If you’ve heard about the new Direct Lake mode for Power BI datasets in Fabric you’ll know that it gives you the query performance of Import mode (well, almost) without the need to actually import any data. Direct Lake datasets can be refreshed though – in fact, they refresh automatically by default – and if you look at the dataset’s Refresh History you’ll see there’s a Direct Lake section which sometimes shows errors:
Also, if you look at a custom dataset’s Settings page (although not yet for a default dataset) you’ll see some properties to control refresh too:
So what does it actually mean to refresh a Direct Lake dataset if it doesn’t involve loading data into the dataset?
The section on Direct Lake refresh in the Fabric docs has the following information:
Invoking a refresh for a Direct Lake dataset is a low cost operation where the dataset analyzes the metadata of the latest version of the Delta Lake table and is updated to reference the latest files in the OneLake.
Let’s see what this means using a simple example. I built a Dataflow Gen2 that loads a single row of data into a table in a Fabric Lakehouse with two columns: one called Sales that always contains the value 1 and one called LoadDate that contains the date and time the dataflow ran:
I ran the dataflow once to load a row of data into a table called MyTable in a Lakehouse:
I then built a custom dataset (because I want to change those refresh options mentioned above) consisting of just this table, and finally a report showing the contents of the table in the dataset:
I then connected SQL Server Profiler to the custom dataset via the XMLA Endpoint and started a trace to capture the Command Begin/End and Progress Report Begin/End events, and refreshed the dataflow (and only the dataflow) to load another row of data into the Lakehouse.
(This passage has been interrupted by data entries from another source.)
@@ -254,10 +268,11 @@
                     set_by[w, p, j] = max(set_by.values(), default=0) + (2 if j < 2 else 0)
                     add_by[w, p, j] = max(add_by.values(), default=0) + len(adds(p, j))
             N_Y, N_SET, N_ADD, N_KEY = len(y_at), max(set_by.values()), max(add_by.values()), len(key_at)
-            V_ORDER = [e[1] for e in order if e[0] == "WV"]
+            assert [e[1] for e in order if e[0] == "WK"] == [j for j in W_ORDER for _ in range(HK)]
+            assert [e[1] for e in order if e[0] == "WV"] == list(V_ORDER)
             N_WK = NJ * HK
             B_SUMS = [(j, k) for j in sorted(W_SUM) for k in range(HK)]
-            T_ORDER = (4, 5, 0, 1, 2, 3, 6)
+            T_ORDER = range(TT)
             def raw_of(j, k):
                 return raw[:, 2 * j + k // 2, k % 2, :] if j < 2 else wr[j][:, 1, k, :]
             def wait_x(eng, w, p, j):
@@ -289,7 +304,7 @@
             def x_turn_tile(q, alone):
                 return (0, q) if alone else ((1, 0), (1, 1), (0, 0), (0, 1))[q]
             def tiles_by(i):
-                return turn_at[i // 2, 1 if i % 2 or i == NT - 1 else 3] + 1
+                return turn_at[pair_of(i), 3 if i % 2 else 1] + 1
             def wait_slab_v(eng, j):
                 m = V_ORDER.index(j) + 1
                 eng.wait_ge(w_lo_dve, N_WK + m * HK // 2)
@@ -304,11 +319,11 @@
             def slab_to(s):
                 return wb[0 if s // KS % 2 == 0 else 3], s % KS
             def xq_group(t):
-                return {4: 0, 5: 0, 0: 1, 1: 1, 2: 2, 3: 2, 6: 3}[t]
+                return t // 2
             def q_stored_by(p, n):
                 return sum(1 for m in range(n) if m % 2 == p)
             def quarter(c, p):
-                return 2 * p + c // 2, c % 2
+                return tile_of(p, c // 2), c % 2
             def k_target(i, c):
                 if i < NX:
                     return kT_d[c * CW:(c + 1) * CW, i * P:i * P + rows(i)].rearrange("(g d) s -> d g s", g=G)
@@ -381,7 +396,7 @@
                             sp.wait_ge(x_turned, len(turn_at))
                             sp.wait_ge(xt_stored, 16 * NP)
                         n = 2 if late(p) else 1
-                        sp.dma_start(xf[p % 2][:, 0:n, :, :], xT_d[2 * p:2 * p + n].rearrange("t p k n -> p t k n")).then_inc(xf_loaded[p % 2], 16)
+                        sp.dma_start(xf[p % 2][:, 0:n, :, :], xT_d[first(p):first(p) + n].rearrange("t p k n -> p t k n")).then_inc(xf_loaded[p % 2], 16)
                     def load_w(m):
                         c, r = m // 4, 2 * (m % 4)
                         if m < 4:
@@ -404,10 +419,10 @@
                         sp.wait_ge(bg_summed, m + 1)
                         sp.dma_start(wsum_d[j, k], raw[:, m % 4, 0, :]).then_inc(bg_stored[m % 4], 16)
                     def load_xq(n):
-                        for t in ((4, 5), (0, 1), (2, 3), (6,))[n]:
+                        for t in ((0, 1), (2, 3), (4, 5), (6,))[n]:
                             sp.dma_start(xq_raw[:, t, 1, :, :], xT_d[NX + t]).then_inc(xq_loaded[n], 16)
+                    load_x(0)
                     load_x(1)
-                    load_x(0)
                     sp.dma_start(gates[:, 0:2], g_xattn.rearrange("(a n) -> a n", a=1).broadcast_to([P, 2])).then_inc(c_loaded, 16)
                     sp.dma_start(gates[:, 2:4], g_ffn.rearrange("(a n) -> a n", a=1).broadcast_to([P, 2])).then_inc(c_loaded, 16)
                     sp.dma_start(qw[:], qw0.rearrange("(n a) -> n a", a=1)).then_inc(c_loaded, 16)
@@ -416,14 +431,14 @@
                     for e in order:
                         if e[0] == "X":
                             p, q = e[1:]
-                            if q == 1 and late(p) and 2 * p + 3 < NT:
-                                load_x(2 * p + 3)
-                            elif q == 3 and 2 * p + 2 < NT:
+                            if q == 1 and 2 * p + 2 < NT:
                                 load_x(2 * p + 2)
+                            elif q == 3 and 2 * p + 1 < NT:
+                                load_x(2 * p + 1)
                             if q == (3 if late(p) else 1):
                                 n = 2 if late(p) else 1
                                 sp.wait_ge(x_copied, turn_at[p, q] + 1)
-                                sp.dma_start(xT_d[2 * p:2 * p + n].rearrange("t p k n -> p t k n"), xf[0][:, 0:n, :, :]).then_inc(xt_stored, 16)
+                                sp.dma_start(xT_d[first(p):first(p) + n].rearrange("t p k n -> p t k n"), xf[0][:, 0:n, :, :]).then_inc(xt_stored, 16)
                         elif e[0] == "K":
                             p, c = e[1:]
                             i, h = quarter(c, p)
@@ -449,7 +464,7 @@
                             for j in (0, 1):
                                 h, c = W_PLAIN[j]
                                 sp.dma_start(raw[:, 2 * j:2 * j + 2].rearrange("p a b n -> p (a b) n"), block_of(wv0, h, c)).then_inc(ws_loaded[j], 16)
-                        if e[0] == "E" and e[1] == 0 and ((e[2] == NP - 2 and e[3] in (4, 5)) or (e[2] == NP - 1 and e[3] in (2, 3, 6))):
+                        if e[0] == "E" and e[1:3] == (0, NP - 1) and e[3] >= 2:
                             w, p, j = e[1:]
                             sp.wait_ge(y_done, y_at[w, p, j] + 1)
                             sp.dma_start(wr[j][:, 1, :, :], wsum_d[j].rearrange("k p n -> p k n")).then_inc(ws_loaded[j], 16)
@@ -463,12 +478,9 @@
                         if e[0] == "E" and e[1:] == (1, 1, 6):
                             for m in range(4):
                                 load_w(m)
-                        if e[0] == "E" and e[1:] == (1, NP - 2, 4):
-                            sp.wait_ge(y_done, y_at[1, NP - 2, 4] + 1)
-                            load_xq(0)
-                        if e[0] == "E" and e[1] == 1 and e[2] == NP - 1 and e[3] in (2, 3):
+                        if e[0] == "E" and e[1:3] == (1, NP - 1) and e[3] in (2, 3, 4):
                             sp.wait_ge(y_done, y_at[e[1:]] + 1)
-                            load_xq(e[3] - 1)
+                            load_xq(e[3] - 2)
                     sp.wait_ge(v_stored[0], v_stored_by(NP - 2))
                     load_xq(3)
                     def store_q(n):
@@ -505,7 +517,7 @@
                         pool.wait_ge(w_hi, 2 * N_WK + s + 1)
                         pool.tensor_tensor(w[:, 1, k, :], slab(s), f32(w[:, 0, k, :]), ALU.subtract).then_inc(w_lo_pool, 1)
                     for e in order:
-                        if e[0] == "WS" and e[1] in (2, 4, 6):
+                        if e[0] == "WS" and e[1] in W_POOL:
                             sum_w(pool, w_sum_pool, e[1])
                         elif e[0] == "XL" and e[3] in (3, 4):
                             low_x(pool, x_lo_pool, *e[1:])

Soon after the dataflow refresh finished, the Profiler trace showed a dataset refresh started automatically:
Refreshing the report showed the second row that had just been loaded:
This shows that, with the default settings, a Direct Lake dataset is automatically refreshed when data is loaded into a Lakehouse.
I then went to the Settings pane for the dataset and turned off the “Keep your Direct Lake data up to date” property:
I then ran the dataflow again and this time the Profiler trace showed that no automatic refresh took place; the new row was not shown in the report either. Manually refreshing the dataset from the workspace did result in the new row appearing in the report:
Next, I used a Notebook to delete all the rows from the table:
At this point the report still showed the three rows displayed in the previous screenshot. Finally, I refreshed the dataset one more time and all the data disappeared from the report:
It’s important to stress that the reason that the refresh is needed to show the latest data in the table is not because the data is being loaded into the dataset. It’s because, as the docs say, refresh tells the dataset to look at the latest version of the data in the table – which leads on to the whole topic of time travel in Delta tables in Fabric. Dennes Torres has a nice blog post on this subject here which is a great place to start.
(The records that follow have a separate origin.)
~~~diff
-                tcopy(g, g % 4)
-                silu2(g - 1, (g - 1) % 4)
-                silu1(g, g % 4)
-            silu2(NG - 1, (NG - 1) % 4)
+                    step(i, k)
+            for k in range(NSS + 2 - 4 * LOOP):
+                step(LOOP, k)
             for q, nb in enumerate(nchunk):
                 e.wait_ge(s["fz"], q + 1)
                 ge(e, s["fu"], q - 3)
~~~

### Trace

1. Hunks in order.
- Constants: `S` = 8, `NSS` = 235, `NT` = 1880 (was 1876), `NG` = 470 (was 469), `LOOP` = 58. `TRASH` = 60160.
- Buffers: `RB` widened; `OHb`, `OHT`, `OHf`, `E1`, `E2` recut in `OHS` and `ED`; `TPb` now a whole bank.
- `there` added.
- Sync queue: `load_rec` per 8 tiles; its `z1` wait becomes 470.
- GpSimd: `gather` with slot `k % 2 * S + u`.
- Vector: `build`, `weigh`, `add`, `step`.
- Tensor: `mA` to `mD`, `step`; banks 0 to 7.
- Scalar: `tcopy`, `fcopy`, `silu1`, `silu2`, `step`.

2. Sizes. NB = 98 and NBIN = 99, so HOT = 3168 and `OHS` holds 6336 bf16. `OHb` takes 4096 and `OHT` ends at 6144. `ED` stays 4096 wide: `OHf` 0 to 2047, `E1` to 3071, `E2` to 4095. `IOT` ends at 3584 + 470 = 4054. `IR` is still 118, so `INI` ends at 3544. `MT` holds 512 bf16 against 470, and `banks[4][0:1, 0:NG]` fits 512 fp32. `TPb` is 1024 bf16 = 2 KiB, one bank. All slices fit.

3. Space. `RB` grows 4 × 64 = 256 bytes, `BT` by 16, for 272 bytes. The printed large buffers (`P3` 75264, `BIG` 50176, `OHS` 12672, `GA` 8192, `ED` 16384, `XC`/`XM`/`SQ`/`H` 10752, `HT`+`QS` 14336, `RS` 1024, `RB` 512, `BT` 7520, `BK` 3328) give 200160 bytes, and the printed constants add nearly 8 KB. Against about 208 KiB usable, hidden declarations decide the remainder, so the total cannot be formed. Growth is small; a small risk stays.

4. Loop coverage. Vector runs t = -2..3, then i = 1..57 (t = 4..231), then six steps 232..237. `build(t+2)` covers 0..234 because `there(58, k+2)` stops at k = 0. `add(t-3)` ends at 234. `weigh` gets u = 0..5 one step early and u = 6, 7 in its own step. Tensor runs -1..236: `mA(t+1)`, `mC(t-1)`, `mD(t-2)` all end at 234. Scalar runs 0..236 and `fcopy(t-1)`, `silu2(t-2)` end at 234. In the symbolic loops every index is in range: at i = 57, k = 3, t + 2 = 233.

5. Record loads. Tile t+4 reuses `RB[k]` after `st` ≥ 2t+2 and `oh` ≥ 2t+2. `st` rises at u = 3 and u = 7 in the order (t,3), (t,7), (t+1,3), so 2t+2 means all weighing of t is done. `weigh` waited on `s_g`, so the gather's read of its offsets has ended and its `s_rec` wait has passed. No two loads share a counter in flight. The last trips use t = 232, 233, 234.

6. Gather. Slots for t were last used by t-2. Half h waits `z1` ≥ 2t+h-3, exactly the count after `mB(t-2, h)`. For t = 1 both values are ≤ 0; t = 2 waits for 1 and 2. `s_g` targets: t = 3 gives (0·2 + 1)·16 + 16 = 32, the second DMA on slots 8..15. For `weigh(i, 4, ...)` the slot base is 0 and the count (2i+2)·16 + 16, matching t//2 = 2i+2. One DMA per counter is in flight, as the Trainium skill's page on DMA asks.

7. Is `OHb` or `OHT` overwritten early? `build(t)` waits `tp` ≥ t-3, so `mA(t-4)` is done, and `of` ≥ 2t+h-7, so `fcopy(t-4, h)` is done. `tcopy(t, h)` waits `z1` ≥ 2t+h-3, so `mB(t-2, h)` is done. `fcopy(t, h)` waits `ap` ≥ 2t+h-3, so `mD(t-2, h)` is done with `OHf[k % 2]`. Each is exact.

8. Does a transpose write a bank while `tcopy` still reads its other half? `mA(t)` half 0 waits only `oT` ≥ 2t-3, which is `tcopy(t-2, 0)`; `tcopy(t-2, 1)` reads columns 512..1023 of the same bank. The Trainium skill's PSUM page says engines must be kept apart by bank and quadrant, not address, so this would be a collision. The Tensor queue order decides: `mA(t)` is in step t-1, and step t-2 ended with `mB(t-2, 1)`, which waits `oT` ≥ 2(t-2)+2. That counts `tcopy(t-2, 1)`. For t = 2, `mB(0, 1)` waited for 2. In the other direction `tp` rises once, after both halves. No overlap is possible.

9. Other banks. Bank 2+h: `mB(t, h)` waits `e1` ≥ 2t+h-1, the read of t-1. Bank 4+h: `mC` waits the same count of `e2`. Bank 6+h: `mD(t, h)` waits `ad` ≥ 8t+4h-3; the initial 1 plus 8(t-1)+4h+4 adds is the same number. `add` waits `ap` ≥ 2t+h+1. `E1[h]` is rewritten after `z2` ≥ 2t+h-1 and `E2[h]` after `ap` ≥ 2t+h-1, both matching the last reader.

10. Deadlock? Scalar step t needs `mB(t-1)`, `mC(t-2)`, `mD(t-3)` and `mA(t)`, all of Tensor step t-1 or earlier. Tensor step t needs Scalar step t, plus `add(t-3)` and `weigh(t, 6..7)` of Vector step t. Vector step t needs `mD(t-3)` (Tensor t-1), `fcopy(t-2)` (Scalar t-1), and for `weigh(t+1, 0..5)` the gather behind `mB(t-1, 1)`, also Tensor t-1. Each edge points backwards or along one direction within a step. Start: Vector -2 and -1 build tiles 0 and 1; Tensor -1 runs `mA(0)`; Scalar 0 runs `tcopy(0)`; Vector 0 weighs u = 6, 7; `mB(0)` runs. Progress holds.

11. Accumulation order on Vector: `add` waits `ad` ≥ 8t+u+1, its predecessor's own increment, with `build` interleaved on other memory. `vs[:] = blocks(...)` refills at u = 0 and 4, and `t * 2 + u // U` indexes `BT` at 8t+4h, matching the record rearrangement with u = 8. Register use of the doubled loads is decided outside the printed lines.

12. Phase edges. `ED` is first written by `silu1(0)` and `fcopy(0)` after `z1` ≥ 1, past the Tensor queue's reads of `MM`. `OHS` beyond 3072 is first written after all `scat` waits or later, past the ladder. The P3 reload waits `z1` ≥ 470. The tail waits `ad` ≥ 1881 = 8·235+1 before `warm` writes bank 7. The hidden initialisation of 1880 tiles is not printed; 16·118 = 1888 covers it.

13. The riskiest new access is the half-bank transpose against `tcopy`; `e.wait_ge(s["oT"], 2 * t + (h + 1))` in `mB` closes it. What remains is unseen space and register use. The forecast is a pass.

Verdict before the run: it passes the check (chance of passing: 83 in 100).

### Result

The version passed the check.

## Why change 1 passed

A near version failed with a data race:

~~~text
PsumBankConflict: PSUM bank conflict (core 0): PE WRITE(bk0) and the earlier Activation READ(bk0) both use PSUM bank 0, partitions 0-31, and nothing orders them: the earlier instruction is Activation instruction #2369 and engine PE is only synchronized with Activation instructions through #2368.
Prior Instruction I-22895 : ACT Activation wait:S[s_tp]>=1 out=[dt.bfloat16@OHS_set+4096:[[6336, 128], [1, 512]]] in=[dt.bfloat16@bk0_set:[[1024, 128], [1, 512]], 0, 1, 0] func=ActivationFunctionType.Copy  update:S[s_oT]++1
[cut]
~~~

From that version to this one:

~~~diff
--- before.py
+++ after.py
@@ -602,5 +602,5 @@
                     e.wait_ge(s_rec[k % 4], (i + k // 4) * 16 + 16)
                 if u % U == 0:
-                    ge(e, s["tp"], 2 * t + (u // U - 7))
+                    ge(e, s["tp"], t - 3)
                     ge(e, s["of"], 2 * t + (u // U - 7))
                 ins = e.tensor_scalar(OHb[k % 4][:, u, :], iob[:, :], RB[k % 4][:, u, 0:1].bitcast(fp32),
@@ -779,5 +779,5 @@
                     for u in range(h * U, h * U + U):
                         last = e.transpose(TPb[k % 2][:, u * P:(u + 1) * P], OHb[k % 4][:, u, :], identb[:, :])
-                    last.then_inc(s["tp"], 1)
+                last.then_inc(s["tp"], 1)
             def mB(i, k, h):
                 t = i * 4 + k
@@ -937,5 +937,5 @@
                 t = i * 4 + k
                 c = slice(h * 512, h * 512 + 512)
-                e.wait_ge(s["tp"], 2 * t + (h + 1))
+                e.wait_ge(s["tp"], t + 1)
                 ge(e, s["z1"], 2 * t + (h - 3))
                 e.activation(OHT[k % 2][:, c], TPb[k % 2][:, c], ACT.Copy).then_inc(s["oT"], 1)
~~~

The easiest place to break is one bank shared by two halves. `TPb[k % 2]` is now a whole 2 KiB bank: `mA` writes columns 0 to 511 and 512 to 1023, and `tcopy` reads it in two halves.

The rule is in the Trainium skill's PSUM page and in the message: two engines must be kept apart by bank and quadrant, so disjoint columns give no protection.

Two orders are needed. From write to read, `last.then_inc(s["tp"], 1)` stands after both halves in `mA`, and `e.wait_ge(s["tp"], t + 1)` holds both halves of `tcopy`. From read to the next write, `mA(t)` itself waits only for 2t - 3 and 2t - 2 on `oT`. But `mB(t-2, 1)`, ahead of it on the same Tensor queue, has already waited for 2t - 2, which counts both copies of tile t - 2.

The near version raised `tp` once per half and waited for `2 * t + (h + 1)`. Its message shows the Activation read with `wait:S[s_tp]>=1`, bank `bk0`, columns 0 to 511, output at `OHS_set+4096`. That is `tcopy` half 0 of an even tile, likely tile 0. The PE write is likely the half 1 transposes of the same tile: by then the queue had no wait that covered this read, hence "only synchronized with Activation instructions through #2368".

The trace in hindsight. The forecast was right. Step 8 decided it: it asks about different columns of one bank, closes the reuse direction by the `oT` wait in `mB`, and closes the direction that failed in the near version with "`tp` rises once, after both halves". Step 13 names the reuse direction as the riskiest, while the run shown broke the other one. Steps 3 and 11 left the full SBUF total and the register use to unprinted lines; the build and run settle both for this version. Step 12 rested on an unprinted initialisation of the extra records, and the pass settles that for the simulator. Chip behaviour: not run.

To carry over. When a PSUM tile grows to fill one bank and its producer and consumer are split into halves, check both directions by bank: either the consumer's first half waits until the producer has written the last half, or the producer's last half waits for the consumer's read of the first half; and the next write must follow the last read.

Why would you ever want to refresh a Direct Lake dataset manually? Again, the docs have the answer:
You may want to disable [refresh] if, for example, you need to allow completion of data preparation jobs before exposing any new data to consumers of the dataset.
So, let’s say you need to load some new data to your table and also delete or update some data that’s already there and this needs to be done as several separate jobs. It’s very likely that you don’t want your Power BI reports to show any of the new data until all of these jobs have been completed, so to do this you will want to disable automatic refresh and do a manual dataset refresh as the last step of your ETL.